Re: [PATCH 1/5] mm/zswap: reuse dstmem when decompress

Chris Li <chrisl@xxxxxxxxxx> · Thu, 14 Dec 2023 14:02:11 -0800

Hi Yosry,

On Thu, Dec 14, 2023 at 10:27 AM Yosry Ahmed <yosryahmed@xxxxxxxxxx> wrote:
>
> On Thu, Dec 14, 2023 at 9:59 AM Chris Li <chrisl@xxxxxxxxxx> wrote:
> >
> > On Tue, Dec 12, 2023 at 8:18 PM Chengming Zhou
> > <zhouchengming@xxxxxxxxxxxxx> wrote:
> > >
> > > In the !zpool_can_sleep_mapped() case such as zsmalloc, we need to first
> > > copy the entry->handle memory to a temporary memory, which is allocated
> > > using kmalloc.
> > >
> > > Obviously we can reuse the per-compressor dstmem to avoid allocating
> > > every time, since it's percpu-compressor and protected in mutex.
> >
> > You are trading more memory for faster speed.
> > Per-cpu data structure does not come free. It is expensive in terms of
> > memory on a big server with a lot of CPU. Think more than a few
> > hundred CPU. On the big servers, we might want to disable this
> > optimization to save a few MB RAM, depending on the gain of this
> > optimization.
> > Do we have any benchmark suggesting how much CPU overhead or latency
> > this per-CPU page buys us, compared to using kmalloc?
>
> IIUC we are not creating any new percpu data structures here. We are
> reusing existing percpu buffers used in the store path to compress
> into. Now we also use them in the load path if we need a temporary
> buffer to decompress into if the zpool backend does not support
> sleeping while the memory is mapped.

That sounds like pure win then. Thanks for explaining it.

Hi Nahn,

> I think Chengming is re-using an existing per-CPU buffer for this
> purpose. IIUC, it was previously only used for compression
> (zswap_store) - Chengming is leveraging it for decompression (load and
> writeback) too with this patch.

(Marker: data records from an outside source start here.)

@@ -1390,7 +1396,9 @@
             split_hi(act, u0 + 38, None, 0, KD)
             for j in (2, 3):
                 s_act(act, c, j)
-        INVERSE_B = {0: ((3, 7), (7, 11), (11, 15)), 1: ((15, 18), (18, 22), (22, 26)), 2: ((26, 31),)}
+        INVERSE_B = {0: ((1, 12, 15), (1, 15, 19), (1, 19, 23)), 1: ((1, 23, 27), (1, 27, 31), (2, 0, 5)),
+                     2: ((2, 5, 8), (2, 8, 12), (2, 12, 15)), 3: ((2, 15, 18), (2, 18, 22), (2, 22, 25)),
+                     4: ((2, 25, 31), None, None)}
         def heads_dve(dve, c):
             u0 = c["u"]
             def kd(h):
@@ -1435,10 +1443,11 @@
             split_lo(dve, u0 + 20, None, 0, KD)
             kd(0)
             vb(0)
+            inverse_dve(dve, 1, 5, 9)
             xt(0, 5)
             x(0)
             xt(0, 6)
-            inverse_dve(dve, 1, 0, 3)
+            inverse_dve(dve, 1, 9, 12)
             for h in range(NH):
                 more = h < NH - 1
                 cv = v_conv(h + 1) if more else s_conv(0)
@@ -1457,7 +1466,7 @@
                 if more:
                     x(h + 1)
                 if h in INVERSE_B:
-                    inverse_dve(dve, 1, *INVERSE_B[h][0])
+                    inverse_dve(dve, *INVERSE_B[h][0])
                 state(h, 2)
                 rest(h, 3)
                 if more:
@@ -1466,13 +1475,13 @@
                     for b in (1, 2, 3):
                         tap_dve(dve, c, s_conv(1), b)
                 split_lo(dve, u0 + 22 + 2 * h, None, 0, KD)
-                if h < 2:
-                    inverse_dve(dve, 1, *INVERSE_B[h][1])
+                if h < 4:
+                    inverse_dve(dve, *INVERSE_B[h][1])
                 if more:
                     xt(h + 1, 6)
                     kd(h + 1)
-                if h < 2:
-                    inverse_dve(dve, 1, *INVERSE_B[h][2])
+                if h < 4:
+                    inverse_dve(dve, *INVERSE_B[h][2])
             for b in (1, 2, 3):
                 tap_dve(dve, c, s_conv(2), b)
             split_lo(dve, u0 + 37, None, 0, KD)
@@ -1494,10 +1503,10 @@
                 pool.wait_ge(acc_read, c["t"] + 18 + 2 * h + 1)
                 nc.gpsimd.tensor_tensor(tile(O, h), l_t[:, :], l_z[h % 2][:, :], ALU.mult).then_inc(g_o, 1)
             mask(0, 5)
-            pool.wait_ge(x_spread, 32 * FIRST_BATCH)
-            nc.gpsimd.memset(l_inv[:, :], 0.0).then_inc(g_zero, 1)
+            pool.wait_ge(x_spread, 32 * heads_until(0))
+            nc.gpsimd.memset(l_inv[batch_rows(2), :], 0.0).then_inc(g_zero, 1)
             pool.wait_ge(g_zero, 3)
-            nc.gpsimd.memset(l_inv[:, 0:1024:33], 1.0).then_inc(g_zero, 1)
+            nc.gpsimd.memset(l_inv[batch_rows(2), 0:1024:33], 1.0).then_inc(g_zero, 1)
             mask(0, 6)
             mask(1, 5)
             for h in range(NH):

This sounds fine to me tbh, because
> both directions have to hold the mutex anyway, so that buffer is
> locked out - might as well use it.

Agree.

Acked-by: Chris Li <chrisl@xxxxxxxxxx>

>
> We're doing a bit more work in the mutex section (memcpy and handle
> (un)mapping) - but seems fine to me tbh.

Thanks for the heads up.

Chris